MCF-CSA: A Multi-level Collaboration Framework for Cyber Situation Awareness and Information Sharing

Abstract

Cyberspace defense has evolved to more than just a single/simple approach to keeping information and infrastructure safe from harm’s way. This new trend requires cybersecurity services to be collaboratively provisioned by integrating existing data, capabilities and strategies together, which brings severe challenges as follows: 1) Existing massive, diverse, and heterogeneous data cannot be obtained on demand. 2) Network security-related systems are of various types, complex structures, and diverse models. 3) Due to geographically isolated from each other during operation, these systems are hard to efficiently co-work together. To address these problems, in this paper we propose MCF-CSA, a multi-level collaboration framework for cyber situation awareness and information sharing model against such national broader class of cyber defense. We describe the concept and architecture of MCF-CSA, as well as the initial design of the key components, namely, data collaboration, system collaboration, and operation collaboration.

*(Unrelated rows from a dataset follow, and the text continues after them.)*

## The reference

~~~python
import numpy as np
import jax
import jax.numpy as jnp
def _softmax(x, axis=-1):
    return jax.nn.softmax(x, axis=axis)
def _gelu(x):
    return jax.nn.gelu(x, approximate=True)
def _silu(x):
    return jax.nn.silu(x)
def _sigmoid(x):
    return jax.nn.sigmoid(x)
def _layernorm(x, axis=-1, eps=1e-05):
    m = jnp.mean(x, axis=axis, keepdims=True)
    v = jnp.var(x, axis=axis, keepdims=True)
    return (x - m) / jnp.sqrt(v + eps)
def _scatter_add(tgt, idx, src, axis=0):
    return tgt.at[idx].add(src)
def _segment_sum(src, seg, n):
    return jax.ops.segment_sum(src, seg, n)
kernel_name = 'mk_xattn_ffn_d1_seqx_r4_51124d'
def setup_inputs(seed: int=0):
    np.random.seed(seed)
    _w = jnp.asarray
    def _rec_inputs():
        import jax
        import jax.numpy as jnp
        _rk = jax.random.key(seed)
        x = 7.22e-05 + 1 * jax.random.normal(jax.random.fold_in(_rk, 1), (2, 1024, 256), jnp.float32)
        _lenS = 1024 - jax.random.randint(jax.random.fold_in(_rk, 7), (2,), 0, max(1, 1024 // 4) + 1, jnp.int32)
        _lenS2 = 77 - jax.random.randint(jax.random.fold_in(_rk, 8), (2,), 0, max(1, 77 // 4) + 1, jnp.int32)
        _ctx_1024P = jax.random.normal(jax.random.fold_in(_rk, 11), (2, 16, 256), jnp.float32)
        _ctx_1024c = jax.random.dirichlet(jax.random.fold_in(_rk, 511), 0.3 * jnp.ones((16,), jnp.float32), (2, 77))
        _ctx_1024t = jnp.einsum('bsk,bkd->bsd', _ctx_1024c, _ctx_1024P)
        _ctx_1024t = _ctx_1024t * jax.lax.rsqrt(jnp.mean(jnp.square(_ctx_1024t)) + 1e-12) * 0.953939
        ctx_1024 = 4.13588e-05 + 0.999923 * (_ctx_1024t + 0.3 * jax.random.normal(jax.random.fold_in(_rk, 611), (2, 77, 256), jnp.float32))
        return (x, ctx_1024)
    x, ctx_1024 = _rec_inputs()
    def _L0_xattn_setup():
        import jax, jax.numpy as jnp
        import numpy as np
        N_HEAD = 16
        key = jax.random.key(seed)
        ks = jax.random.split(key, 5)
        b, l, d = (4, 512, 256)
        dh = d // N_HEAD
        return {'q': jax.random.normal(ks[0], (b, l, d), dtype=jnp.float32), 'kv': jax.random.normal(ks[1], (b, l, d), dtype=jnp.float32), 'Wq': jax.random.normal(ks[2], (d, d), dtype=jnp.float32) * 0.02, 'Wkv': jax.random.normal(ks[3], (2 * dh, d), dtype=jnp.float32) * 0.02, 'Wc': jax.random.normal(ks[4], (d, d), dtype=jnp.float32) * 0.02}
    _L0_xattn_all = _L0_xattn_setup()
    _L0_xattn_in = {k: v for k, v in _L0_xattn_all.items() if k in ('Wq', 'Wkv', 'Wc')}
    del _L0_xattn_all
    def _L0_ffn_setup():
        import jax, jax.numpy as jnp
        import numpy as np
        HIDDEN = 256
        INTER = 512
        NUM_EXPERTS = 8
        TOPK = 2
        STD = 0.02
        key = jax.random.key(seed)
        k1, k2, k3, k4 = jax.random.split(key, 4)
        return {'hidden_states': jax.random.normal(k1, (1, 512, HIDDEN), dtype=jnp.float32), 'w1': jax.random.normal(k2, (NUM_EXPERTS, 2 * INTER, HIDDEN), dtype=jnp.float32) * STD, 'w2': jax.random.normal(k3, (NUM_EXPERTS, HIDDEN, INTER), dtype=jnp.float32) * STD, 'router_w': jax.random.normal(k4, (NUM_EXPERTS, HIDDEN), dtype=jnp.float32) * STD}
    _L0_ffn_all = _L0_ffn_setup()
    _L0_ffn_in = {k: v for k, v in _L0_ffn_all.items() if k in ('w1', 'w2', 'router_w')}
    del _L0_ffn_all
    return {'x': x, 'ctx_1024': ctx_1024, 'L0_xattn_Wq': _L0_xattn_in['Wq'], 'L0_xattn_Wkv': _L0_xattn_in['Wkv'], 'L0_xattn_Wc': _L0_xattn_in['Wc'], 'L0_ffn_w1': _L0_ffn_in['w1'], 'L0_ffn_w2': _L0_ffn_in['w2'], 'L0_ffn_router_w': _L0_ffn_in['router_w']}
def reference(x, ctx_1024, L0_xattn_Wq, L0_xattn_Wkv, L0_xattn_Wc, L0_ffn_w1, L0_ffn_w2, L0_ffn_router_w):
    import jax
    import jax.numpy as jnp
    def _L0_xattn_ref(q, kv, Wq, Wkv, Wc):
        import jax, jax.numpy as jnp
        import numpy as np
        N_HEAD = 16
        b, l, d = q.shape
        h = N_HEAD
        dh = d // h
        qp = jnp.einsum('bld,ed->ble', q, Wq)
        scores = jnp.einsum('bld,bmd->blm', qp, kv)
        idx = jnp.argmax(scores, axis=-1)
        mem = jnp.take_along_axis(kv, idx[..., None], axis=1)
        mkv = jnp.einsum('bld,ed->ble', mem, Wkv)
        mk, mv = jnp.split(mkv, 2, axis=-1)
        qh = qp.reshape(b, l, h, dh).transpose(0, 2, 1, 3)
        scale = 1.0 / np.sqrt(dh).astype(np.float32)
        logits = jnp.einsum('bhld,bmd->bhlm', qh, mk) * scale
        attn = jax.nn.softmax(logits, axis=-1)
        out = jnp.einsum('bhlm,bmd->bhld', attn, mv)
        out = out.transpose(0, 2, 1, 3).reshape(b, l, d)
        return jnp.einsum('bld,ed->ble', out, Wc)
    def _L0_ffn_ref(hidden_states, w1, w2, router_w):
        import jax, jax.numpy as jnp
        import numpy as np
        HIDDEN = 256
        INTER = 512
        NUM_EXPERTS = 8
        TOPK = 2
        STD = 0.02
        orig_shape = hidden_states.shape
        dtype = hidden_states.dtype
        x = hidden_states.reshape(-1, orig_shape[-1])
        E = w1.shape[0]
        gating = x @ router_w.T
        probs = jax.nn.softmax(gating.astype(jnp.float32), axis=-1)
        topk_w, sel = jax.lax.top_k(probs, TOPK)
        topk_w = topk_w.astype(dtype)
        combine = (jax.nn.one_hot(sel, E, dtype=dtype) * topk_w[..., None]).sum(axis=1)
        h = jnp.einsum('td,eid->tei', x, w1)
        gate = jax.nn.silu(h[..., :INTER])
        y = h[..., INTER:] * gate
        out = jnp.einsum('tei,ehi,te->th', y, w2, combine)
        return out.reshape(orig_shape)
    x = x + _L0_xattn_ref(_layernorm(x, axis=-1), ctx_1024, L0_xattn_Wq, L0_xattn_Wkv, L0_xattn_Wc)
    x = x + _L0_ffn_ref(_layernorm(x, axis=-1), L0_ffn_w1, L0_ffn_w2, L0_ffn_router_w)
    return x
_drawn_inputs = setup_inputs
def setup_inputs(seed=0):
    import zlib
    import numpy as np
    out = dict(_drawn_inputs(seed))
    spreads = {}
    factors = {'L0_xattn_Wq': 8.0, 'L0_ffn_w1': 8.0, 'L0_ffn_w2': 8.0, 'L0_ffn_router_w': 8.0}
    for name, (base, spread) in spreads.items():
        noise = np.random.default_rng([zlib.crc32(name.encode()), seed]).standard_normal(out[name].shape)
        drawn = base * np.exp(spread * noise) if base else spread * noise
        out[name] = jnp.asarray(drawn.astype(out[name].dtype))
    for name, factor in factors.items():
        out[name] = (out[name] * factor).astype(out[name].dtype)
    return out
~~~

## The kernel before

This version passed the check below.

MCF-CSA leverages data collaboration to achieve cybersecurity data convergence, integration and sharing on demand among key industries, enterprises and research institutions. MCF-CSA then leverages system collaboration to realize the interaction between threat recognition, event discovery, and situation awareness. Finally, MCF-CSA leverages operation collaboration to realize interaction of early warning, emergency response and disposal processes based on business needs. In addition, we present convergence, integration and sharing models of data, capabilities and strategies based on data map, threat map and strategy map.